La critique d'Avoir à lire(3)
Le grand plaisir du film réside évidemment dans la peinture d’extravagants doux-dingues qui se retranchent de la société pour vivre leur passion à la manière d’enfants qui «joueraient à être ». Le principe de base, et c’est sans doute aujourd’hui le plus iconoclaste, est le refus de l’utilitaire ; en ce sens, on retrouve l’enfance dans l’opposition entre le principe de réalité (la banque, les armes, la productivité) et le principe de plaisir (la danse, les jouets, les fléchettes). Capra a pris soin de ne pas viser des génies méconnus : la mère semble écrire des suites de clichés et la fille n’avoir qu’un lointain rapport avec des gestes harmonieux.
Qu’importe : ces êtres sont dans l’instant, dans l’ « amusement »(le mot revient plusieurs fois) et songent peu à faire fructifier leurs hobbies.
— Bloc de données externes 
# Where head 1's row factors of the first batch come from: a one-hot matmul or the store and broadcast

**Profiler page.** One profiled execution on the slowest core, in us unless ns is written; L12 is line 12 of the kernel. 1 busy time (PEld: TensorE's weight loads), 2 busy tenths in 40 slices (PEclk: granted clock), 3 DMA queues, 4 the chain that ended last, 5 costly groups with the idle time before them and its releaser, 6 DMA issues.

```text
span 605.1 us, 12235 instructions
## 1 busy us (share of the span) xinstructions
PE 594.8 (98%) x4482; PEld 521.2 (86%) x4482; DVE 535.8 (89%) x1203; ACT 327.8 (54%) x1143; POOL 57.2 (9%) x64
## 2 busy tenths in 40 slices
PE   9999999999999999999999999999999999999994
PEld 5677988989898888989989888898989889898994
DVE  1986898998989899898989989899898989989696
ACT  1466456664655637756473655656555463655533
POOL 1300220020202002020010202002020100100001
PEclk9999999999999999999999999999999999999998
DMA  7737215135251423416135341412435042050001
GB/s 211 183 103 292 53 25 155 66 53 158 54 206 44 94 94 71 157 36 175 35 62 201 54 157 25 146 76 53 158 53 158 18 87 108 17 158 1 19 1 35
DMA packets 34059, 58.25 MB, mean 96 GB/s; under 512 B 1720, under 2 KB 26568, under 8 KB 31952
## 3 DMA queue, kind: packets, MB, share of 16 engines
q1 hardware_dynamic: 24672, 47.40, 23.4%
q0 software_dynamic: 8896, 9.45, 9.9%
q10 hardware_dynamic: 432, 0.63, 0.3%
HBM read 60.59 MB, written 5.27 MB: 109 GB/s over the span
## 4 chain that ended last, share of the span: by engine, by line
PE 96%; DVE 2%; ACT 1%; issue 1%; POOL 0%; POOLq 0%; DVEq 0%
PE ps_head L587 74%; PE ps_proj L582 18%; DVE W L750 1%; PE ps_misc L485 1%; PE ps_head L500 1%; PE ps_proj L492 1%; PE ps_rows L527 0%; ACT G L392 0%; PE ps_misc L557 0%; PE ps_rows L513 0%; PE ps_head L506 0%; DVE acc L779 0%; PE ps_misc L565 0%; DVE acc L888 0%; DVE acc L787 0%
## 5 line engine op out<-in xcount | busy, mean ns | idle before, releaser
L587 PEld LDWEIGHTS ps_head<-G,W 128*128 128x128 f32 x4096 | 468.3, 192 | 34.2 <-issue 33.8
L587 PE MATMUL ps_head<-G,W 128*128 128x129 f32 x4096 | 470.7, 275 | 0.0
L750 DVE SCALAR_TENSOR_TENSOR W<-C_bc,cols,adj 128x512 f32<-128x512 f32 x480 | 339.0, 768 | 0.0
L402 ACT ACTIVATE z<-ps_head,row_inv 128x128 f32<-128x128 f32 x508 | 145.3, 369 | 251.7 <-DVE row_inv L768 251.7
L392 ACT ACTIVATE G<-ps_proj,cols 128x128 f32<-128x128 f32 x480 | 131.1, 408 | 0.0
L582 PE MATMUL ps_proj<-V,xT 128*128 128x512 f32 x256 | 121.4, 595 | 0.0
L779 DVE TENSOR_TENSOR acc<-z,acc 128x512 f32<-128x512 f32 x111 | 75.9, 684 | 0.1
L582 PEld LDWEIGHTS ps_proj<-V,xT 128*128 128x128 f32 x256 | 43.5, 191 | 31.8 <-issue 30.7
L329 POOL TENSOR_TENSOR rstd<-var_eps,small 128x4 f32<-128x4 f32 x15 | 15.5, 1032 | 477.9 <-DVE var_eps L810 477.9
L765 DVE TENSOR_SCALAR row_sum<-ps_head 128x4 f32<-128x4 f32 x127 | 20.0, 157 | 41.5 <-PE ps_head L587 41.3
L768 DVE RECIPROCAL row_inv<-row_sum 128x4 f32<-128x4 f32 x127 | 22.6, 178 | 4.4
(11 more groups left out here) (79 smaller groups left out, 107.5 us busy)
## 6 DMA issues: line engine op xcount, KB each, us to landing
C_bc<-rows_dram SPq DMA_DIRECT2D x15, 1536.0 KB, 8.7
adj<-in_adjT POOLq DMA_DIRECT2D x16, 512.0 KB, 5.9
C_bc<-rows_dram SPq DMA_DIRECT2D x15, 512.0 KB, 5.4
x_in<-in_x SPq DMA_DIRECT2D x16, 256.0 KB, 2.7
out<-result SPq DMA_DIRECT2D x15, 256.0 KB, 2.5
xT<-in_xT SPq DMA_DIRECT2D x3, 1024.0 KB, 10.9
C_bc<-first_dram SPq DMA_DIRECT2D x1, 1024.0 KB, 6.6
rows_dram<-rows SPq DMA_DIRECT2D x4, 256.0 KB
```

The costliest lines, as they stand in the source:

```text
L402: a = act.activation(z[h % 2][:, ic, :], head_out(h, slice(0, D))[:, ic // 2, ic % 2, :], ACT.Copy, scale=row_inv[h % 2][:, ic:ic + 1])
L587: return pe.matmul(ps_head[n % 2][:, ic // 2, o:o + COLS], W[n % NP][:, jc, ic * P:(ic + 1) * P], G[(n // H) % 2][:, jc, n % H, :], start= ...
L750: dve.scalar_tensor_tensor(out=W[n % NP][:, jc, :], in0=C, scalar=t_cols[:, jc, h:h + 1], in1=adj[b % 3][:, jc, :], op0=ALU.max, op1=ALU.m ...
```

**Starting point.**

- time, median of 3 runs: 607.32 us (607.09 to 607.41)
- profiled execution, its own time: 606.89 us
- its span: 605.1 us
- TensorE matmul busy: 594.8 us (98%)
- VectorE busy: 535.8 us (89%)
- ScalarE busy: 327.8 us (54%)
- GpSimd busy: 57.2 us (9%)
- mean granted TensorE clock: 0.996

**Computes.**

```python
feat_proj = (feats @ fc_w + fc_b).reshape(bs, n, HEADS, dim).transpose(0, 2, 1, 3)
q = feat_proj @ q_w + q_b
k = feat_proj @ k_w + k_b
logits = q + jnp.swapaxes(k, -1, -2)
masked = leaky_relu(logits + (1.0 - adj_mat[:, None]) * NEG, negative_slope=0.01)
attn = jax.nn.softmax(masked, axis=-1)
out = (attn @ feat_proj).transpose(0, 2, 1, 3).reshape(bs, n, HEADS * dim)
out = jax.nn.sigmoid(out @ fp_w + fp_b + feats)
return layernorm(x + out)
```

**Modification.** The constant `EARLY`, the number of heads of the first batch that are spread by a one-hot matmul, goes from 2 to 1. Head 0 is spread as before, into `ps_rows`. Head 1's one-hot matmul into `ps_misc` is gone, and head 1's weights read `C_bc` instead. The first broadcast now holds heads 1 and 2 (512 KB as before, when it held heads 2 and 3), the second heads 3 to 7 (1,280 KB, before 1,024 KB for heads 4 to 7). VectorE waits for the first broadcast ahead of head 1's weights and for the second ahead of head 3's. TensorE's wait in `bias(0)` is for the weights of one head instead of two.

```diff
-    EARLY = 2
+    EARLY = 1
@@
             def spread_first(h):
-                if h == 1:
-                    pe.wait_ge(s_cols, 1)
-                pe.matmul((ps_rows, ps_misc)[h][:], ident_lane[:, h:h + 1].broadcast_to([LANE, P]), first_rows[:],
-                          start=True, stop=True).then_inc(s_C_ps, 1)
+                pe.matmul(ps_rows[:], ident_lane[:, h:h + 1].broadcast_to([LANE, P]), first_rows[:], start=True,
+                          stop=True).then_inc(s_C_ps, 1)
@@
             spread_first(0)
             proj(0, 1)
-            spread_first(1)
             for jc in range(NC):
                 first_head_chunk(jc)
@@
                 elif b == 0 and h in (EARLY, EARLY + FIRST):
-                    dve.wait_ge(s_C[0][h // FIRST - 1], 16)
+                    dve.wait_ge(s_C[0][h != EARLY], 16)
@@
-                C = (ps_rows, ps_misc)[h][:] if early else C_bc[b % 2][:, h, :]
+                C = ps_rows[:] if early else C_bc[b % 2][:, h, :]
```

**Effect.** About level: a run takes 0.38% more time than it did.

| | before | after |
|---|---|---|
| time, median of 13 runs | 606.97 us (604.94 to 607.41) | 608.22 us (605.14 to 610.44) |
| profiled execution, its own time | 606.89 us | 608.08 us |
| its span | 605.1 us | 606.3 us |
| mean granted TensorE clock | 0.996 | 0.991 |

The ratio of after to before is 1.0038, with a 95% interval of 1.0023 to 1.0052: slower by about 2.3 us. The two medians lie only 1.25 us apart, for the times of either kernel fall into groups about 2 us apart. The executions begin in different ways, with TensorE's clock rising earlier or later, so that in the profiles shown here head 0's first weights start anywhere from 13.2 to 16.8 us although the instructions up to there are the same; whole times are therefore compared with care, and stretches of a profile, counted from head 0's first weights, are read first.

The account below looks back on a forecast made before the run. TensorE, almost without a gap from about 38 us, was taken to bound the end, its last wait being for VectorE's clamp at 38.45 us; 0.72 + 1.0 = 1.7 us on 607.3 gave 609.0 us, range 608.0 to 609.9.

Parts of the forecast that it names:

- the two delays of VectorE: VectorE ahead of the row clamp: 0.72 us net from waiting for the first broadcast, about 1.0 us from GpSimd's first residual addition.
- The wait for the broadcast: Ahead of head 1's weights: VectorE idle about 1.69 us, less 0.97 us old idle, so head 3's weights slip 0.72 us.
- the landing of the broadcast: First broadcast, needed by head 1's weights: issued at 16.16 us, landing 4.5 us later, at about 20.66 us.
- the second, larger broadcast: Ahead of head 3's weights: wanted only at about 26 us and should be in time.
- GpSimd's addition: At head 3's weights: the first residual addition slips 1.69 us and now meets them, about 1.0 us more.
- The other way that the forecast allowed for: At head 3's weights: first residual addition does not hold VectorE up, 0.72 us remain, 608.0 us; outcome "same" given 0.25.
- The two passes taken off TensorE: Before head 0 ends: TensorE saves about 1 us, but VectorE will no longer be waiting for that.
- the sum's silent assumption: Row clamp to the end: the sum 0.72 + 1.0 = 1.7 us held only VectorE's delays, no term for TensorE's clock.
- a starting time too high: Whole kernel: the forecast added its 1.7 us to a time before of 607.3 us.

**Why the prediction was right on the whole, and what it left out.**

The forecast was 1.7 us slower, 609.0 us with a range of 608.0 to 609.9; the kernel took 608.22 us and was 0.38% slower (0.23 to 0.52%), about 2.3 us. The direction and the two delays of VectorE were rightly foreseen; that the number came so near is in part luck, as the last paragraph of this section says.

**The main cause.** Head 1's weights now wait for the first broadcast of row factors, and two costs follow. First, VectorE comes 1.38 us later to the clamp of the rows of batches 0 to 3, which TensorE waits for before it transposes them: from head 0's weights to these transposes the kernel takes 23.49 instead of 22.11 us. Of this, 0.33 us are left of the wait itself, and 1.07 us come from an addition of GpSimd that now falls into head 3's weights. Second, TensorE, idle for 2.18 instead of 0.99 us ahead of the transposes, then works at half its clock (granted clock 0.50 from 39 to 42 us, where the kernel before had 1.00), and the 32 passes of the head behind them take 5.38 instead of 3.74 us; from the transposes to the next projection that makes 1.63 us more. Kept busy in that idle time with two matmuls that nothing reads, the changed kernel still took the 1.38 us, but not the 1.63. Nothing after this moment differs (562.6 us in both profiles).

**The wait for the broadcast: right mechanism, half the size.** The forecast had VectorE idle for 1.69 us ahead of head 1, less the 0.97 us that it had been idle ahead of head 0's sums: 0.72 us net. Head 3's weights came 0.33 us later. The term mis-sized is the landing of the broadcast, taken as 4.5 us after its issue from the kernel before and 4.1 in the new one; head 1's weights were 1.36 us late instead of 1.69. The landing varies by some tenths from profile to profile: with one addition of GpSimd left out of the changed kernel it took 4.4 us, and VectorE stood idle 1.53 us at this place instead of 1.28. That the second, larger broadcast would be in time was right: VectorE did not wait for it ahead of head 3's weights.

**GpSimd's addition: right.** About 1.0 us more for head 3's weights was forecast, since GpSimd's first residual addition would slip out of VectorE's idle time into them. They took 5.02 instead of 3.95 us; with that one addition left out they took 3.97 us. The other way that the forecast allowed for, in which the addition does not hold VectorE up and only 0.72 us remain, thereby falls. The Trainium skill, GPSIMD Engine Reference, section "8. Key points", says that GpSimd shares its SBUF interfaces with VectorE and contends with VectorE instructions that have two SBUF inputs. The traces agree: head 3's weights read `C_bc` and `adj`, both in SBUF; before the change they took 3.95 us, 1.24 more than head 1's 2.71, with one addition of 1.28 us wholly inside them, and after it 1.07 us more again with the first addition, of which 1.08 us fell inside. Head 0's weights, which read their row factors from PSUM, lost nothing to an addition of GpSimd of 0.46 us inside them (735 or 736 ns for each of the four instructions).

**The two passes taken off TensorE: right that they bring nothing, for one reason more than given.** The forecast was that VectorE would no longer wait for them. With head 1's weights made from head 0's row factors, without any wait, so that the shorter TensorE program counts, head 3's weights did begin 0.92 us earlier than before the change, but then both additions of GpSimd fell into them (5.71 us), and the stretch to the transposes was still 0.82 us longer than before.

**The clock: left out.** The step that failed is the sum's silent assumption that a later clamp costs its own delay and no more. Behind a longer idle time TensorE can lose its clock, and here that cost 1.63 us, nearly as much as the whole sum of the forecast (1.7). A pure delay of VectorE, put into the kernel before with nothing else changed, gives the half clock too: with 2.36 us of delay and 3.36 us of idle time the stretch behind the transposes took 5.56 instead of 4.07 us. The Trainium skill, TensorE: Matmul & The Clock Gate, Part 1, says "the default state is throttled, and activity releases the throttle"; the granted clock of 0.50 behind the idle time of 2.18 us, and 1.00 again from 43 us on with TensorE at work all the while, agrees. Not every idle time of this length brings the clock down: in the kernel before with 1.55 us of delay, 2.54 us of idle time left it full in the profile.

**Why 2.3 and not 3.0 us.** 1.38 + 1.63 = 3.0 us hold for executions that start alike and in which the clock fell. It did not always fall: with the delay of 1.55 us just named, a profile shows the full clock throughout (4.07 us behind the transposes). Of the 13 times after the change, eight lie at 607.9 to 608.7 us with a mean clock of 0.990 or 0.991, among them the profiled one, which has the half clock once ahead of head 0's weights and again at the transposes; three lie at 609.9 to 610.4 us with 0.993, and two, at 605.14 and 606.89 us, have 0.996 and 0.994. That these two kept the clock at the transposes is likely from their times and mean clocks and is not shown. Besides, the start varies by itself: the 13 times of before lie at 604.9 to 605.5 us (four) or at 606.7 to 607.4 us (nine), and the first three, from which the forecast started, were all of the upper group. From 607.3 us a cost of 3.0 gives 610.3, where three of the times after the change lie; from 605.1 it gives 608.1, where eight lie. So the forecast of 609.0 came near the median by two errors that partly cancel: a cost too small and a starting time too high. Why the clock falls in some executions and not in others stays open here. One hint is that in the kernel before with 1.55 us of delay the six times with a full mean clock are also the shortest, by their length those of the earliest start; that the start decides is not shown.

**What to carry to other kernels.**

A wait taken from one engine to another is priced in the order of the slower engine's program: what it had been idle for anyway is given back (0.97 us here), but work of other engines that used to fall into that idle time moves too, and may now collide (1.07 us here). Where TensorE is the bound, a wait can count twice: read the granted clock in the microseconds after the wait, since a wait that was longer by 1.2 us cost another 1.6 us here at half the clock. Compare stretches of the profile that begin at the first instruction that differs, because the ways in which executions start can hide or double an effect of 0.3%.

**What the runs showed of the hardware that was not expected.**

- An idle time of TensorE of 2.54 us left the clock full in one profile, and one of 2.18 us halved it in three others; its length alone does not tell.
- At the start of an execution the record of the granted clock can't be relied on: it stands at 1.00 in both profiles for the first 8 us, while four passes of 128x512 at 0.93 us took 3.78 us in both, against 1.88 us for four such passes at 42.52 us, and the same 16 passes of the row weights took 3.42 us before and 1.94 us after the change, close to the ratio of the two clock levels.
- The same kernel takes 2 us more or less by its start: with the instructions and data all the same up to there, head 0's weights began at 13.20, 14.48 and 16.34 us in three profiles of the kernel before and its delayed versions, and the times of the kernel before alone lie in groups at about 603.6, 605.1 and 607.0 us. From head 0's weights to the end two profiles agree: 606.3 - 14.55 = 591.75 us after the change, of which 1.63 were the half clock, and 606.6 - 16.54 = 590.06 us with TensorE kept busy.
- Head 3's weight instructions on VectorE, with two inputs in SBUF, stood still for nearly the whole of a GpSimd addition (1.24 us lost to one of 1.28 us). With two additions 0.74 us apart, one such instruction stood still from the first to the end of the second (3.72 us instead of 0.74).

Là encore le cinéaste ne va pas trop loin : pas d’appel à la révolution ou au communisme ( le chorégraphe russe rappelle que tous ses amis sont morts) et si la solidarité joue à plein à plusieurs reprises, quand Alice s’enfuit, la famille est prête à vendre sa maison et à laisser tomber le voisinage expulsé. Plus qu’un message politique, c’est une sorte de morale égoïste qui se dégage du film : il faut refuser la routine, savoir faire demi-tour : le grand-père a simplement un jour cessé de travailler comme le fera Kirby, dans un ascenseur.
Si Capra semble condamner le capitalisme dans ce qu’il a d’aliénant, on apprend au détour d’un dialogue que le personnage interprété par Lionel Barrymore vit de son expertise dans la philatélie. Vivre à côté soit, mais sans rejeter le système, ou les aides dont parle le Noir.